Python went for years without random.shuffle(), and that
got added because (a) at any given moment, you were
likely to find a c.l.py discussion about someone's incorrect
Python code for shuffling; and, (b) how to shuffle was a very
popular FAQ on the Tutor list. So the demand, and the
difficulty of rolling your own, were compellingly clear at the
time.
In contrast, people asking how to get a random k-
combination are almost conspicuous by absence, which
makes the "very common use" claim hard to buy when
viewed against the Python community as a whole.. The
handful (an exaggeration -- I only wish there were 5 <wink>)
who egged me into writing CombGen.py at the time wanted
much more than *just* that, and CombGen tried to meet all
expressed desires at the time.
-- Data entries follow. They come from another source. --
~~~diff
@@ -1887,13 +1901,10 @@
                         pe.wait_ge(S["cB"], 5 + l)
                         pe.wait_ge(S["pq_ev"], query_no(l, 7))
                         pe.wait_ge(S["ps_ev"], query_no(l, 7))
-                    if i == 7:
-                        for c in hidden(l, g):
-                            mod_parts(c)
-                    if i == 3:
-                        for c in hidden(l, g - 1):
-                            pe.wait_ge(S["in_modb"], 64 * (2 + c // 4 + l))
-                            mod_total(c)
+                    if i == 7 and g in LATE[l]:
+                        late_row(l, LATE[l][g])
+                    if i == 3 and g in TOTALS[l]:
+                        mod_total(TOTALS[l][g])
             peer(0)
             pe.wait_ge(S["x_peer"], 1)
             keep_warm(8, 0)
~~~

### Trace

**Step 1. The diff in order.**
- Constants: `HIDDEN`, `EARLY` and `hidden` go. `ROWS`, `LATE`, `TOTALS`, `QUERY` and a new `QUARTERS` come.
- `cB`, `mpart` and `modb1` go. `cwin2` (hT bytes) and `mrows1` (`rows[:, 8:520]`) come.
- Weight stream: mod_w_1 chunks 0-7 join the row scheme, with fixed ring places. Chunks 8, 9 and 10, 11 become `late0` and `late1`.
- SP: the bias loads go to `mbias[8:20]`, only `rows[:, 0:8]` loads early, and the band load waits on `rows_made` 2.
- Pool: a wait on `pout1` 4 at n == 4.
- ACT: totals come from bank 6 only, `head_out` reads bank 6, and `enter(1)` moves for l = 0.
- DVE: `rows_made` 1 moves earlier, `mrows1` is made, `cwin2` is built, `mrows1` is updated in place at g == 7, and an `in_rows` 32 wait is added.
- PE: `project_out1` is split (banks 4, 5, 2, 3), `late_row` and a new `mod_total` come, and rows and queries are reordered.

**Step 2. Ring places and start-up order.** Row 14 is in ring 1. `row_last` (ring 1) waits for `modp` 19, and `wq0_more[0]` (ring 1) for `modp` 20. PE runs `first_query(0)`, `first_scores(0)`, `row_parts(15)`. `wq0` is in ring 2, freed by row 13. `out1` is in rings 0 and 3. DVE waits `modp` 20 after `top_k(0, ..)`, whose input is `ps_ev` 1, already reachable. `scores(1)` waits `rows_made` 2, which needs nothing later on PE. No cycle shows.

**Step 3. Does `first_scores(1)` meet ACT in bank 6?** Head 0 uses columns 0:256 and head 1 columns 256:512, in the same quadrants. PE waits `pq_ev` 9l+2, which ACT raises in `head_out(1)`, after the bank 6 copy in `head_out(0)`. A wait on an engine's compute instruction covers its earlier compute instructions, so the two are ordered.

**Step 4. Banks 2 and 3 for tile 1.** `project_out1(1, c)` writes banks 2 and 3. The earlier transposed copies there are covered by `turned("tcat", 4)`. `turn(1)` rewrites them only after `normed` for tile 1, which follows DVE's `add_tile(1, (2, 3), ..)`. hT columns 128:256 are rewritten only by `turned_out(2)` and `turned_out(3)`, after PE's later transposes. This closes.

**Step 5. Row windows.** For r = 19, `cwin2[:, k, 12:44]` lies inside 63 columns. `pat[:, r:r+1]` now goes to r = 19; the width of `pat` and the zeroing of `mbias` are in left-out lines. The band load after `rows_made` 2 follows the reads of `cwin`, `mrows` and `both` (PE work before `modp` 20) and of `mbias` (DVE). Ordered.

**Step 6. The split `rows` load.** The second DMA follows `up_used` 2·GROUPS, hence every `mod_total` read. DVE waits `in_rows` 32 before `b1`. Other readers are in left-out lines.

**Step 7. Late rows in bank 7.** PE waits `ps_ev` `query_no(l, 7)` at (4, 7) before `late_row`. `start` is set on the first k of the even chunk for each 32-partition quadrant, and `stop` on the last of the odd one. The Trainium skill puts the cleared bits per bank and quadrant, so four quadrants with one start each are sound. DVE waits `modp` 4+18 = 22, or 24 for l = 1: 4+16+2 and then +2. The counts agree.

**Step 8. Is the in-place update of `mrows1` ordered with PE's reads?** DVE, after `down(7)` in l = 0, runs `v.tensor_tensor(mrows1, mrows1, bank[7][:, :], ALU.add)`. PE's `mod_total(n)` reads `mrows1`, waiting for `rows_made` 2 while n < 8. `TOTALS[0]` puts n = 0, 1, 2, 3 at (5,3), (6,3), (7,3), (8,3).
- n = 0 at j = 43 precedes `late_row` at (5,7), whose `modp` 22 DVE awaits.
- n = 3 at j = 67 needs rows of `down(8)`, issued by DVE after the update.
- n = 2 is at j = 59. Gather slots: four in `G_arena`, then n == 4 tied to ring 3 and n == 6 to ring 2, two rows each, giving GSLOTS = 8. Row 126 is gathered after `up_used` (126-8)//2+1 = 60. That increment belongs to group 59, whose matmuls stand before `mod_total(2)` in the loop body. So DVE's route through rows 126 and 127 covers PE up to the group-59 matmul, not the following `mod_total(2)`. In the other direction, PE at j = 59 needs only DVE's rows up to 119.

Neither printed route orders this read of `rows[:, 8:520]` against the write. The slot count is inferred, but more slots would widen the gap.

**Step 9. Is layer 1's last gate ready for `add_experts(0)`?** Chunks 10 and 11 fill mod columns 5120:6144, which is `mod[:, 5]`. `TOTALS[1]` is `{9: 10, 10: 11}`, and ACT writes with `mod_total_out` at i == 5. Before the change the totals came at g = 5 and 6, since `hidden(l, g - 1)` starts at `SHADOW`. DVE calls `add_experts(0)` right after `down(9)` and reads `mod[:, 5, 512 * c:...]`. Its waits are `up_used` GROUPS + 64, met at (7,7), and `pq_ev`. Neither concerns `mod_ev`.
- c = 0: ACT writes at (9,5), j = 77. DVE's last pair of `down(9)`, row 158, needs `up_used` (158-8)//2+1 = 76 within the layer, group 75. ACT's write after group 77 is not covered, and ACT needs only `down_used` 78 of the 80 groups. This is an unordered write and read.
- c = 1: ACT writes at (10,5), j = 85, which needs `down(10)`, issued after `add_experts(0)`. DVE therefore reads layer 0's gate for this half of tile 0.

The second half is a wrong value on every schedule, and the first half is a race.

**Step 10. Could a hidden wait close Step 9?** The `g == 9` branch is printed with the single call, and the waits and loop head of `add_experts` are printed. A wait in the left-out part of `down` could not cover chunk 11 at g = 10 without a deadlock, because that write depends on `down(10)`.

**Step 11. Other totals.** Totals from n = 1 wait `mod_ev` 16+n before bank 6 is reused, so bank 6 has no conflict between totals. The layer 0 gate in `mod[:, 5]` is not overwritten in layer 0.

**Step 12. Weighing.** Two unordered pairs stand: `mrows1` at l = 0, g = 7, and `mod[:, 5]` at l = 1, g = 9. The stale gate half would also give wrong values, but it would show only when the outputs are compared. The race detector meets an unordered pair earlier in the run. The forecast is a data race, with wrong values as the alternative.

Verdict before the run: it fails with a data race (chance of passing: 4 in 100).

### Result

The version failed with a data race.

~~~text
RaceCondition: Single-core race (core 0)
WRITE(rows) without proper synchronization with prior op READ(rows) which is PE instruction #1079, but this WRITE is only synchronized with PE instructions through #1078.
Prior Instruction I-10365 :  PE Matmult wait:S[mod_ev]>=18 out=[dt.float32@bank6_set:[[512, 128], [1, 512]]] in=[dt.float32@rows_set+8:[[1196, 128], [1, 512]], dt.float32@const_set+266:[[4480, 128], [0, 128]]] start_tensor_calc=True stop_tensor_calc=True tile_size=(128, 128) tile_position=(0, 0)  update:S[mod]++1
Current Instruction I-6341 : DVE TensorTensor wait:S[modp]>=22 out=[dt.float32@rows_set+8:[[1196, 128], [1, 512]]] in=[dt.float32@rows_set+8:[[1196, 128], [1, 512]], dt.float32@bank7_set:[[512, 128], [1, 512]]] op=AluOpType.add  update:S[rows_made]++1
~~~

I have to agree with Martin
that people who would use this also want a lot of related
stuff (I'm one of them).
Some of the design decisions here remain unclear. Where
CombGen went out of its way to guarantee that
combinations are always delivered in "ascending" order, you
seem to want to guarantee that they appear in a random
order. Why? Especially since you view these as index
vectors, ascending order gives the best shot at locality of
reference when the user does the indirect indexing bit.
People who intend to use the result as a random starting
point into the lexicographic or Gray code ordering of k-
combinations also need ascending order.
CombGen never went into the std library because I never
made an attempt to put it there: CombGen never
attracted a signficant audience, and I'm not keen to push
things into the library that, as far as I can tell, only a few
people use.
Since that's the std I hold myself to, it's also the std I'm
inclined to hold others to.
In the absence of being able to point to potential users from
c.l.py threads, let me ask why *you* wrote it. Did you have
an actual app that needed this function (and if so, what was
it), or was it more of an interesting programming exercise?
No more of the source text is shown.